Os novos coronéis, com círculos eleitorais no Vale do Silício, fazem parte da seleta lista dos dez homens mais ricos da humanidade segundo a Forbes, e suas Bigtechs Meta (Instagram, Facebook e WathsApp), Google (GoogleAdds e Youtube), Twiter), A Microsoft e o TikTok, este último com sede em Pequim e ameaçado de proibição pelo governo americano, são acusados de influenciar o processo eleitoral em diferentes partes do mundo.
O caso mais notório e escandaloso foi o perpetrado pela empresa britânica Cambridge Analytica, arguida confessa, que utilizou dados de 50 milhões de utilizadores do Facebook para interferir indevidamente nas eleições americanas de 2018, a favor do seu cliente, o candidato eleito Donald Trump. .
O tempo em que as eleições foram vencidas através da captura ilícita do sufrágio, e face a recursos não contabilizados, ainda persiste. Mas a onda, ou o quociente, é agora sofisticada. As bigtechs transformaram a população mundial em uma “geração ansiosa”, techaddicts, a ponto de um brasileiro passar 9 horas e 14 minutos diariamente conectado aos seus smartphones, colocando nosso país em 2º lugar no ranking mundial segundo o DataReportal (a média global é 6h e 35 min).
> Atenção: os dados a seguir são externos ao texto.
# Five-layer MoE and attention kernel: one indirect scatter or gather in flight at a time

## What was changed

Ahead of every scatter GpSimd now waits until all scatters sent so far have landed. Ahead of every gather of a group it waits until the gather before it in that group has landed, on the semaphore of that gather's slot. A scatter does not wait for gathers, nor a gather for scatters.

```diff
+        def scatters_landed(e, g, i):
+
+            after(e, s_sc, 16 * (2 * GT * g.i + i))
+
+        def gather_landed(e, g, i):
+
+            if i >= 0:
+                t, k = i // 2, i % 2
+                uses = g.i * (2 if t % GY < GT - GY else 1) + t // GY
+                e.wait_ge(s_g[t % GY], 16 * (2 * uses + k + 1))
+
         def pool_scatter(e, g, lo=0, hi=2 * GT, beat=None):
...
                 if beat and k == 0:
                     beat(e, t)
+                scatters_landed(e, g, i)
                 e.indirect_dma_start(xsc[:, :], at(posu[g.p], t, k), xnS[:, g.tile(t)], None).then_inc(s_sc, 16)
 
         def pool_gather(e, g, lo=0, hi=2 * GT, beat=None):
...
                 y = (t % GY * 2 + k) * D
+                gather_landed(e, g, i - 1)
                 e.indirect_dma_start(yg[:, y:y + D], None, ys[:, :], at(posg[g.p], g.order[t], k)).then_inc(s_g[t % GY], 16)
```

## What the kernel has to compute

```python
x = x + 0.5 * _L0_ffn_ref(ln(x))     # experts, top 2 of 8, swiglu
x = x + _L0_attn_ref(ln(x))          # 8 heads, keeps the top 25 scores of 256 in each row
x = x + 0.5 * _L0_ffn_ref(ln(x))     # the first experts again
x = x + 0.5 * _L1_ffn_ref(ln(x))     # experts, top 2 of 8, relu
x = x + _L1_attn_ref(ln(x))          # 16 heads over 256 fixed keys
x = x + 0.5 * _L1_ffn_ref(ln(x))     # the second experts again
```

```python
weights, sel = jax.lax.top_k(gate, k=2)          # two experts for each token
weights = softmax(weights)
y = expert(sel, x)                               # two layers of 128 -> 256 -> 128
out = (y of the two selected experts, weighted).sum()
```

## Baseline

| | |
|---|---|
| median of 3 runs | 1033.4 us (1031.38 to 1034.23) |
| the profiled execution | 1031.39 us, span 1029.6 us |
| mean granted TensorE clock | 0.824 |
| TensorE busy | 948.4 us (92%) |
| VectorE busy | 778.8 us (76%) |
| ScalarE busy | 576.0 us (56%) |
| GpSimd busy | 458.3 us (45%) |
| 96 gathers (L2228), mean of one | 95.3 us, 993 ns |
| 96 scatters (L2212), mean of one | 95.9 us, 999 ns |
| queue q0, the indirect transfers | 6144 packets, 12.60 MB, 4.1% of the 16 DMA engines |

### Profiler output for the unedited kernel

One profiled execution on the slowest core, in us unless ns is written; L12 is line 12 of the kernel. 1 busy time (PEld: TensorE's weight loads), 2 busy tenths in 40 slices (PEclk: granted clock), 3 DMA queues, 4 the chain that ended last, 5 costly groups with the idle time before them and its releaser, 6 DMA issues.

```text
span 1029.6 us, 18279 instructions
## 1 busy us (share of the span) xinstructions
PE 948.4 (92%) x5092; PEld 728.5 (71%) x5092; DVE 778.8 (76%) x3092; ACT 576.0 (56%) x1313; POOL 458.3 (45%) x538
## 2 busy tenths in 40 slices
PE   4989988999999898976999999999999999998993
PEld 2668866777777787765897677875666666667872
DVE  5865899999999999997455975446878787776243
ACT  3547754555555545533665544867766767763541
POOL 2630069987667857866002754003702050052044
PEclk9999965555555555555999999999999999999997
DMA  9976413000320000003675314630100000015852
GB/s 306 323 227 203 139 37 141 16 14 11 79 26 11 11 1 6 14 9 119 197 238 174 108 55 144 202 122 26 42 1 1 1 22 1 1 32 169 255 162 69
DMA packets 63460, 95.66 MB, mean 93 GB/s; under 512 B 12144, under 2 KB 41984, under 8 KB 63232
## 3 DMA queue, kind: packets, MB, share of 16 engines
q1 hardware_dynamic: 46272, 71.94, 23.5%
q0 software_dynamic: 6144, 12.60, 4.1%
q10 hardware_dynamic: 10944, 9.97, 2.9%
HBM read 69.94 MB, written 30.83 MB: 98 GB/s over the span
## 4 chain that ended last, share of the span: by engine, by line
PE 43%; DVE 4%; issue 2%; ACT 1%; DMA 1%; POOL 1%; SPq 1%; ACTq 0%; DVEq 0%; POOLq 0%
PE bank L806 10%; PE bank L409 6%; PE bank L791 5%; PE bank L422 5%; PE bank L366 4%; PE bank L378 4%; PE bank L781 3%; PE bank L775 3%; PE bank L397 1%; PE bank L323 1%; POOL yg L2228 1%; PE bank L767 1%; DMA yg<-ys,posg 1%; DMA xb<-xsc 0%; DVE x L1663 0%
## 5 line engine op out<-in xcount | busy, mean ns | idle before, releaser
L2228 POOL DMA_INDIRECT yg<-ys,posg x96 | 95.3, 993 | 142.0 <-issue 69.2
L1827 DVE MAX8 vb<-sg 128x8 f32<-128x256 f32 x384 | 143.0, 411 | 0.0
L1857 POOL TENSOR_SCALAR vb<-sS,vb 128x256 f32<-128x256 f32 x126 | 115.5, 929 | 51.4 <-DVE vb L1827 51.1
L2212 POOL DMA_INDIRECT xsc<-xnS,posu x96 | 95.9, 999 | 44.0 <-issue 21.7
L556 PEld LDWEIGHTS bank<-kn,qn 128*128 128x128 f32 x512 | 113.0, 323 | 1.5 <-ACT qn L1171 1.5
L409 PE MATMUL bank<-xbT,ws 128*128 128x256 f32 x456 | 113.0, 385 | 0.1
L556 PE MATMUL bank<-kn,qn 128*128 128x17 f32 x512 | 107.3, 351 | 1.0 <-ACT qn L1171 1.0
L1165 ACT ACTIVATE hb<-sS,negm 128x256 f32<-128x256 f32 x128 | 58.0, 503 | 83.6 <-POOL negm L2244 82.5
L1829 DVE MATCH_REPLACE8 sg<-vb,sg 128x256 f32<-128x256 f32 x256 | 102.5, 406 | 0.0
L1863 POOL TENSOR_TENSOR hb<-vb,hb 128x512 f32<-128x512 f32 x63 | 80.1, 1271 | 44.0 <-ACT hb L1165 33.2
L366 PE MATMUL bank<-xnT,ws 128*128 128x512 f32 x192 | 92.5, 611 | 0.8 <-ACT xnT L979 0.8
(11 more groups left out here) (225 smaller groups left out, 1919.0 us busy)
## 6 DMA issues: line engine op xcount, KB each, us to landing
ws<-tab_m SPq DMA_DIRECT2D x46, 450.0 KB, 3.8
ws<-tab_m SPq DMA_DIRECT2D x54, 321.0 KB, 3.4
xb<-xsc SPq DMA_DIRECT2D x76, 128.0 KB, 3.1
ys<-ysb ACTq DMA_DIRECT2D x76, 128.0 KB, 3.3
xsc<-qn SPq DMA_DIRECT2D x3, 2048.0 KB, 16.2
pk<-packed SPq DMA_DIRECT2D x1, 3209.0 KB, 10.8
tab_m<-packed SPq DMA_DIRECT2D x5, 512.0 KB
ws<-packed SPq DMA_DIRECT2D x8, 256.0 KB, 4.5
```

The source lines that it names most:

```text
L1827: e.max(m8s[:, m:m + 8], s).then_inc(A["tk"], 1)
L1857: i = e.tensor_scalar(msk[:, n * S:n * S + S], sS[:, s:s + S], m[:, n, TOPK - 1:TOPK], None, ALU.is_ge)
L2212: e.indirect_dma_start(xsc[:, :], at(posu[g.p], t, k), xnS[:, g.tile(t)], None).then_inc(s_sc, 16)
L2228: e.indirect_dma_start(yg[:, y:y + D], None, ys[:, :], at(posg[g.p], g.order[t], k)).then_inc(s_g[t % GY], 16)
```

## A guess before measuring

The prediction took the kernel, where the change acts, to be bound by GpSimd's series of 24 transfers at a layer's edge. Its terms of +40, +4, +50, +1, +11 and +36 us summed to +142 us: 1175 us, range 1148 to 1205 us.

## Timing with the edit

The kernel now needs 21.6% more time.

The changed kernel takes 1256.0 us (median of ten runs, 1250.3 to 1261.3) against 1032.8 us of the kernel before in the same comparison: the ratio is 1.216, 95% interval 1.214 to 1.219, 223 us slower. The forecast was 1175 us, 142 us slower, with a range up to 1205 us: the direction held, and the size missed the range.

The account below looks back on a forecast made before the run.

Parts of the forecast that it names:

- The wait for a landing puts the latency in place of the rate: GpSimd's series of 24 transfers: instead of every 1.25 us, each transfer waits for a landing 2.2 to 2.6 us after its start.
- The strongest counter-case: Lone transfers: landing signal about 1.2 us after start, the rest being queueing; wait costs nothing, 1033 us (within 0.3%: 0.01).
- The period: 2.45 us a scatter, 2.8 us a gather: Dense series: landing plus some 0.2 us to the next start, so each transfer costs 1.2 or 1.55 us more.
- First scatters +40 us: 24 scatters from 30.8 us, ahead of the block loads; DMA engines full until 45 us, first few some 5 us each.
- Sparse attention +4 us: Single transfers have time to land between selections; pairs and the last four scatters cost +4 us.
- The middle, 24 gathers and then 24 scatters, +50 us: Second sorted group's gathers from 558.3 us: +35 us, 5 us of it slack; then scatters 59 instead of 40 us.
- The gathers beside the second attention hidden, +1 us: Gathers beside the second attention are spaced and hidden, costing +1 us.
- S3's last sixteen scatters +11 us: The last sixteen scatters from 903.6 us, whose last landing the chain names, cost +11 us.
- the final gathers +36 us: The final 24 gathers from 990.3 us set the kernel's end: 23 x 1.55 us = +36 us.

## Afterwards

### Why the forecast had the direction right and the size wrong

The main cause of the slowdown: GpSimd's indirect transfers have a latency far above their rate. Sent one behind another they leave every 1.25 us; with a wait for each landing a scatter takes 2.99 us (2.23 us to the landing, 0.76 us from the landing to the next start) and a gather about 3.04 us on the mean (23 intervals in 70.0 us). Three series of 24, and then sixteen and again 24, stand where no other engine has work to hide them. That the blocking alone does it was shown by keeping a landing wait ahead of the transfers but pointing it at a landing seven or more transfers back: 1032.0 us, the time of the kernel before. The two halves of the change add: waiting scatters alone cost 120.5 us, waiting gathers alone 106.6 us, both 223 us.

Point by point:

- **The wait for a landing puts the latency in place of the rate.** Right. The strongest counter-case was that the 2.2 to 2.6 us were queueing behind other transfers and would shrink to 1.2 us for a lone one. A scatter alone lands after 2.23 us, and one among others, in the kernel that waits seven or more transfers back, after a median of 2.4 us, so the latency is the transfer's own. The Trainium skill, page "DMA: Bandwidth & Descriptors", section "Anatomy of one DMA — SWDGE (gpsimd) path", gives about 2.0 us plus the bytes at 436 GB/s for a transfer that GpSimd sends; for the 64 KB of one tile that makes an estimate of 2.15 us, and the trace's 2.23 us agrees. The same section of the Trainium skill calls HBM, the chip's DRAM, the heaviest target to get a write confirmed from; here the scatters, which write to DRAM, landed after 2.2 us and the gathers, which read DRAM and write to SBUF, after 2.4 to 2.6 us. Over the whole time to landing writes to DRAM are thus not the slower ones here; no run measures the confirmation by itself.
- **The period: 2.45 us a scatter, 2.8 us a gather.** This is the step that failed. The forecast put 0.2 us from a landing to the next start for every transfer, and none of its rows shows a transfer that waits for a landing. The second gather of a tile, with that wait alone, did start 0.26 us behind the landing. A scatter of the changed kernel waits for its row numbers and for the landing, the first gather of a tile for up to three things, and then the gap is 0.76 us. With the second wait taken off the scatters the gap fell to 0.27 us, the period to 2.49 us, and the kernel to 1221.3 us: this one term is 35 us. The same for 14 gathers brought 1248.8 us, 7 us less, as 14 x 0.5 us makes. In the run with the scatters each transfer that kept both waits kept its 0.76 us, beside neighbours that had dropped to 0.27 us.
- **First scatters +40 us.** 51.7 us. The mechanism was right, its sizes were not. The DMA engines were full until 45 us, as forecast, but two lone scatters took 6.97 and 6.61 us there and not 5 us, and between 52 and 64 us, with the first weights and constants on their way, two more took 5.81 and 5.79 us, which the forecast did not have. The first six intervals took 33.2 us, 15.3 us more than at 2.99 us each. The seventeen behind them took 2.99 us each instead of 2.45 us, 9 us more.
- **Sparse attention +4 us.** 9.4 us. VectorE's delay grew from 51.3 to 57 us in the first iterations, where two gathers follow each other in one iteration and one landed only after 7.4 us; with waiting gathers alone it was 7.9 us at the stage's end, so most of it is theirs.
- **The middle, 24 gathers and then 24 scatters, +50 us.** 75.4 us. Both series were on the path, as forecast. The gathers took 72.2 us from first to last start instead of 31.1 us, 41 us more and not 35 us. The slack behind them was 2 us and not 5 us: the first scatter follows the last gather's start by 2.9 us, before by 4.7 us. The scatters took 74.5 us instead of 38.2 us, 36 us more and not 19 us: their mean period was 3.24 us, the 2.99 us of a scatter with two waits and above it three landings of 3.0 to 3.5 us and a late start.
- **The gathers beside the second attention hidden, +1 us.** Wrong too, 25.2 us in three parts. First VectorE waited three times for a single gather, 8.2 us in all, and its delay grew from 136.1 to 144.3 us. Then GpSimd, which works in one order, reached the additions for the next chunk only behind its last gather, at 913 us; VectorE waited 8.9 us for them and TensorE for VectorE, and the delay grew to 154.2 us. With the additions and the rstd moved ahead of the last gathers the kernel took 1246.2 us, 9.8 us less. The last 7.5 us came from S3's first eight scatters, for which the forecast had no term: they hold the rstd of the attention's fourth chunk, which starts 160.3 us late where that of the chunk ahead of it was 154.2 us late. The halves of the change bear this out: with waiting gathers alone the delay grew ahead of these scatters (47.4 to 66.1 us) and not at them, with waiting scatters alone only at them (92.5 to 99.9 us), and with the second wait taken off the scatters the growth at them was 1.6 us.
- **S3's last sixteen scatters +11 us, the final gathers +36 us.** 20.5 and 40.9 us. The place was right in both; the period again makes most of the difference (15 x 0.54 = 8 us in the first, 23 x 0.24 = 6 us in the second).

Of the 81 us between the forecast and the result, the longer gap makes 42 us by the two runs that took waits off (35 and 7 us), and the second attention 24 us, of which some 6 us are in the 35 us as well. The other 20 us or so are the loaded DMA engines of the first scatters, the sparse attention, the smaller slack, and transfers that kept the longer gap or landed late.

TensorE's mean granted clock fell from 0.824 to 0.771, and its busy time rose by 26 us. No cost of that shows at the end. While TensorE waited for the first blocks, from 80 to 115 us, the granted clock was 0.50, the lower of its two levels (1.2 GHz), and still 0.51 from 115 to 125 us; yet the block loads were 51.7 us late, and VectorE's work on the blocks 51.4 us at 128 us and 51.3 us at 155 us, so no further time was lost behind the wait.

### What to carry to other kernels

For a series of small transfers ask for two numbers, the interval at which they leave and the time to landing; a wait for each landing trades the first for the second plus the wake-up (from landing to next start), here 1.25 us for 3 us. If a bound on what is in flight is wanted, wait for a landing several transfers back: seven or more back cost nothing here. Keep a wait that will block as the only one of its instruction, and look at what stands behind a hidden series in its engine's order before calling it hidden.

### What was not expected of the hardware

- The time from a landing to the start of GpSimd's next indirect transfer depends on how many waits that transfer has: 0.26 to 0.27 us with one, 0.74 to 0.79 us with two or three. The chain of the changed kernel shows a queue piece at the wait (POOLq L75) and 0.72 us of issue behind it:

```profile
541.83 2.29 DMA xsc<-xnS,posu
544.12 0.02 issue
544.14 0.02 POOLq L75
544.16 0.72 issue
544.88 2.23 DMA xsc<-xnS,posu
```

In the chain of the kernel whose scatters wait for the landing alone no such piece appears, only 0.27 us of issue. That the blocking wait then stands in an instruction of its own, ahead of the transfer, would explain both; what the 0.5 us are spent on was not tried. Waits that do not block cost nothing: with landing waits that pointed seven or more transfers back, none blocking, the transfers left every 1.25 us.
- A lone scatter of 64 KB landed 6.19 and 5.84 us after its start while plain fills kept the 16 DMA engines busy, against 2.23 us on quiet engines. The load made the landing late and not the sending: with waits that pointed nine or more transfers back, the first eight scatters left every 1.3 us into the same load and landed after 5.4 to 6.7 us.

Conectados por mais de um terço do seu dia, algoritmos direcionam “mídias sintéticas”, passando a fazer lavagem cerebral nos incautos, ou não, criando bolhas que se retroalimentam com curtidas, comentários e robôs.
E quando as autoridades procuram salvaguardar a integridade do Estado Democrático de Direito, são vítimas de perseguição, desencadeada por oligarcas das bigtech. O perseguidor Elon Musk atacou o ministro Alexandre de Moraes e ameaçou reativar “contas” bloqueadas pelos tribunais brasileiros, resultando em 70 milhões de interações nas redes sociais em abril, ultrapassando em 10 milhões o número total de interações relativas aos tribunais judiciais brasileiros, em outubro de 2022, em o calor das eleições para a Presidência da República.
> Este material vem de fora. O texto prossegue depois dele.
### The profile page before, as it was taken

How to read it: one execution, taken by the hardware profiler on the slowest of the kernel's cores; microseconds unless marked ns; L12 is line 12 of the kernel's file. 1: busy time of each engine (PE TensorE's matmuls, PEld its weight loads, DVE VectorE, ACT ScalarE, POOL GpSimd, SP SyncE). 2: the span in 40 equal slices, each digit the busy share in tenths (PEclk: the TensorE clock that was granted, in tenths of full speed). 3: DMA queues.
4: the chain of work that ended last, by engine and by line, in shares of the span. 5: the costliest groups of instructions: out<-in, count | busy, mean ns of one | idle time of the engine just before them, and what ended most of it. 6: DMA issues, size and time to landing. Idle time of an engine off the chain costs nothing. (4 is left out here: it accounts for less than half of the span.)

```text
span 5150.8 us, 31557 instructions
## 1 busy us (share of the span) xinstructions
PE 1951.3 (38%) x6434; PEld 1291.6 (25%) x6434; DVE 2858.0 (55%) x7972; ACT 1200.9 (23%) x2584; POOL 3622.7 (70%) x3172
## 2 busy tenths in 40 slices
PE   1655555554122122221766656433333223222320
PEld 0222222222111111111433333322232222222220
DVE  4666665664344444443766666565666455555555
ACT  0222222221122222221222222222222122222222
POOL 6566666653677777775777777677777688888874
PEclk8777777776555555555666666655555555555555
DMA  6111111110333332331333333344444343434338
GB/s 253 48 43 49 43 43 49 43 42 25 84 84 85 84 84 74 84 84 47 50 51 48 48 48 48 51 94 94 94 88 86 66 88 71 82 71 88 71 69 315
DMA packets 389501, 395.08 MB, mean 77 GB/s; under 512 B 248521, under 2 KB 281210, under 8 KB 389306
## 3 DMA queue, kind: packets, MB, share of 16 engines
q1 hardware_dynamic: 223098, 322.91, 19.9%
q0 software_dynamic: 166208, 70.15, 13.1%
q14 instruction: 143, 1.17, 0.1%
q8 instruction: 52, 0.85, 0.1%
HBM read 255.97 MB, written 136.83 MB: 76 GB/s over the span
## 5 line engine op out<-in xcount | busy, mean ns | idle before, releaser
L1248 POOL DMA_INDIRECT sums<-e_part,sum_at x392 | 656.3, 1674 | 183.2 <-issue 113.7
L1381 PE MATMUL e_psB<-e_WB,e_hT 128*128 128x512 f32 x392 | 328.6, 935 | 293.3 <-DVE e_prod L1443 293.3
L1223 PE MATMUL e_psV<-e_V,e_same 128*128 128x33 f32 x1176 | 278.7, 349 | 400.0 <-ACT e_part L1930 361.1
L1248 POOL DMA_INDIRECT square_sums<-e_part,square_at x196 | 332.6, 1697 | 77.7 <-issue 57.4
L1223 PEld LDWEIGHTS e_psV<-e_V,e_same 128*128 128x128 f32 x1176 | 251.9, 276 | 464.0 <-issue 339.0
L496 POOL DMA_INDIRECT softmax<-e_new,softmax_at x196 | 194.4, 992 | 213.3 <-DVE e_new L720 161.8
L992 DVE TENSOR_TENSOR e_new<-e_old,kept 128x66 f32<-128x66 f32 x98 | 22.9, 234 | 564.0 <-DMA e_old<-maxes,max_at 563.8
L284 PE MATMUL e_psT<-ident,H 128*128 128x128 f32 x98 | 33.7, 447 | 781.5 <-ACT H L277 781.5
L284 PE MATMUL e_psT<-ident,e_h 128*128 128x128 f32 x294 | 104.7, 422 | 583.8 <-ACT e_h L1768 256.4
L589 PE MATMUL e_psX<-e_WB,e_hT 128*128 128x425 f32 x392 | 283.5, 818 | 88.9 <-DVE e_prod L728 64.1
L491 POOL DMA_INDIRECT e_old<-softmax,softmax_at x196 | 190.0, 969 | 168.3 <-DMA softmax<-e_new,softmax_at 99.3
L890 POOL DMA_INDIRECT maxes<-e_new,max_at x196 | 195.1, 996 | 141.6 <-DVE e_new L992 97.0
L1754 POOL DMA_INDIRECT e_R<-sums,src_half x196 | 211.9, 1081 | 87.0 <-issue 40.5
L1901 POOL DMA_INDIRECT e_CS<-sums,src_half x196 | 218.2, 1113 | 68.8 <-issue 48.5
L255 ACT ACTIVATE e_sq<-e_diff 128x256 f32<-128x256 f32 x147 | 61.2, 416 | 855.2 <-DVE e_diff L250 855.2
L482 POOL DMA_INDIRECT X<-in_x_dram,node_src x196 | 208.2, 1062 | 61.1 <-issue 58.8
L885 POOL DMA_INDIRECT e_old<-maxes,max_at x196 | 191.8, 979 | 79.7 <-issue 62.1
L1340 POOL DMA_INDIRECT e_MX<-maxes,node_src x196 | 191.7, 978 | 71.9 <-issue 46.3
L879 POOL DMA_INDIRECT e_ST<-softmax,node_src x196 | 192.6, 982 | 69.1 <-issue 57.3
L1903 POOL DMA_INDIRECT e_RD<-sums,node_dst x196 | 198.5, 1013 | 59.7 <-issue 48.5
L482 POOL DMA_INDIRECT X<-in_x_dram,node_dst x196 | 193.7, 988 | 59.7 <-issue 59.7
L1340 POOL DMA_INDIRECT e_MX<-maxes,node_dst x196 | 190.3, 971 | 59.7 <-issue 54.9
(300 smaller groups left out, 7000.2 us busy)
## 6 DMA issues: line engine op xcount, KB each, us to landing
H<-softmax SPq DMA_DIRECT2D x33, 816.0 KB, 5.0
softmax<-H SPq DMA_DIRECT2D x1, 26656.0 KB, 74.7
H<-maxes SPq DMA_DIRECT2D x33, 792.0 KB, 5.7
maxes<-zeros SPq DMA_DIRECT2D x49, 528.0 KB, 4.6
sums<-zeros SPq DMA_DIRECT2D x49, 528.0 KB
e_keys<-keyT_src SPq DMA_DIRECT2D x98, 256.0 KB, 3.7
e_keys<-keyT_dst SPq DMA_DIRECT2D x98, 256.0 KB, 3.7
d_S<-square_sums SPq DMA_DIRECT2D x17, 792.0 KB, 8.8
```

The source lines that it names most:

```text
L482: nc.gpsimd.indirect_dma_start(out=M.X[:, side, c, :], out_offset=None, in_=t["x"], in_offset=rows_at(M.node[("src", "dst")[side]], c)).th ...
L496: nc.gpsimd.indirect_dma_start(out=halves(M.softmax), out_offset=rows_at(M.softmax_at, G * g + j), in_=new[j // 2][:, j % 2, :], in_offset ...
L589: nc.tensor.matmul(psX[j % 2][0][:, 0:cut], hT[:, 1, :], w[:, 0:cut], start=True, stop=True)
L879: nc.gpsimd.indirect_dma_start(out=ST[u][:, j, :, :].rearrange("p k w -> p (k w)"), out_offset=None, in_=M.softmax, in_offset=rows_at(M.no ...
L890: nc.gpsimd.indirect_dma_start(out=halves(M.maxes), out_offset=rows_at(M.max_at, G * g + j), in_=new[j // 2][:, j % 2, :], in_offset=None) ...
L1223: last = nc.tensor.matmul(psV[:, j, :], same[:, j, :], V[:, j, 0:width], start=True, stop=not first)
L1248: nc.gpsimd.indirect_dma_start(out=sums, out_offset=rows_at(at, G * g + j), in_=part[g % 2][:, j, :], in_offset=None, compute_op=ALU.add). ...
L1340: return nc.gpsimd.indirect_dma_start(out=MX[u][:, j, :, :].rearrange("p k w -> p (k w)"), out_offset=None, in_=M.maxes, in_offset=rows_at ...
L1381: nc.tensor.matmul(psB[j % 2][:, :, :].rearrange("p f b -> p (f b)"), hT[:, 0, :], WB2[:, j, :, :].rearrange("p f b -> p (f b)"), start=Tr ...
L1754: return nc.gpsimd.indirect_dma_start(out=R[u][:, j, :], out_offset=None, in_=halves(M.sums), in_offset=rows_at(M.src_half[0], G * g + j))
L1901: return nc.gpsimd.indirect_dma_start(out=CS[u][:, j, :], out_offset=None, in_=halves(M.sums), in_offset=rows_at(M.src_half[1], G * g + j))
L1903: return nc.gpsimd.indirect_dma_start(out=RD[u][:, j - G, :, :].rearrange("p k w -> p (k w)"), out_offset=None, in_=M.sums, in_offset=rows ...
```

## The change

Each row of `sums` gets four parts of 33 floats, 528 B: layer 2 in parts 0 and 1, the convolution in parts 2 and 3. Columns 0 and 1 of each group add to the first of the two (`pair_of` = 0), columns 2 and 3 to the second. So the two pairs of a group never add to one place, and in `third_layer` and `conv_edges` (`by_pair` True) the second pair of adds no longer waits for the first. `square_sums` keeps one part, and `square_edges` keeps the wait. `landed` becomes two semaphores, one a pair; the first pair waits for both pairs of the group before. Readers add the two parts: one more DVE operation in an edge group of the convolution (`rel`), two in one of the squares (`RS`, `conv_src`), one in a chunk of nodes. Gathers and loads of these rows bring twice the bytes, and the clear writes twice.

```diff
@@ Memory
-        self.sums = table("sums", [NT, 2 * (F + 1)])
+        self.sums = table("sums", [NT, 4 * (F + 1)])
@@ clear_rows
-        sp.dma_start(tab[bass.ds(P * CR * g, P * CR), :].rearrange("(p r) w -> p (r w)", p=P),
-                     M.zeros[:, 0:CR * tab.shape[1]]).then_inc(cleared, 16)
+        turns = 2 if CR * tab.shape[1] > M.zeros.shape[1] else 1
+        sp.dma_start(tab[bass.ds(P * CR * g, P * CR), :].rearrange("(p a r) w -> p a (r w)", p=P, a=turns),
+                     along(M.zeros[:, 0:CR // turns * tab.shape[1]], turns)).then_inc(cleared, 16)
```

Sem alarme, o Google contornou a Resolução do TSE, simplesmente “proibindo” a publicidade política paga em suas plataformas nas próximas eleições municipais. Com uma ressalva: a medida vale apenas para o Brasil, sem prejuízo e controle sobre o conteúdo dos cronogramas que os usuários continuarão recebendo
Como “calar a boca não é morrer”, a nova presidente eleita do TSE, ministra Cármen Lúcia, alertou: combaterá o “coronelismo digital”, e com “enxada” se for preciso.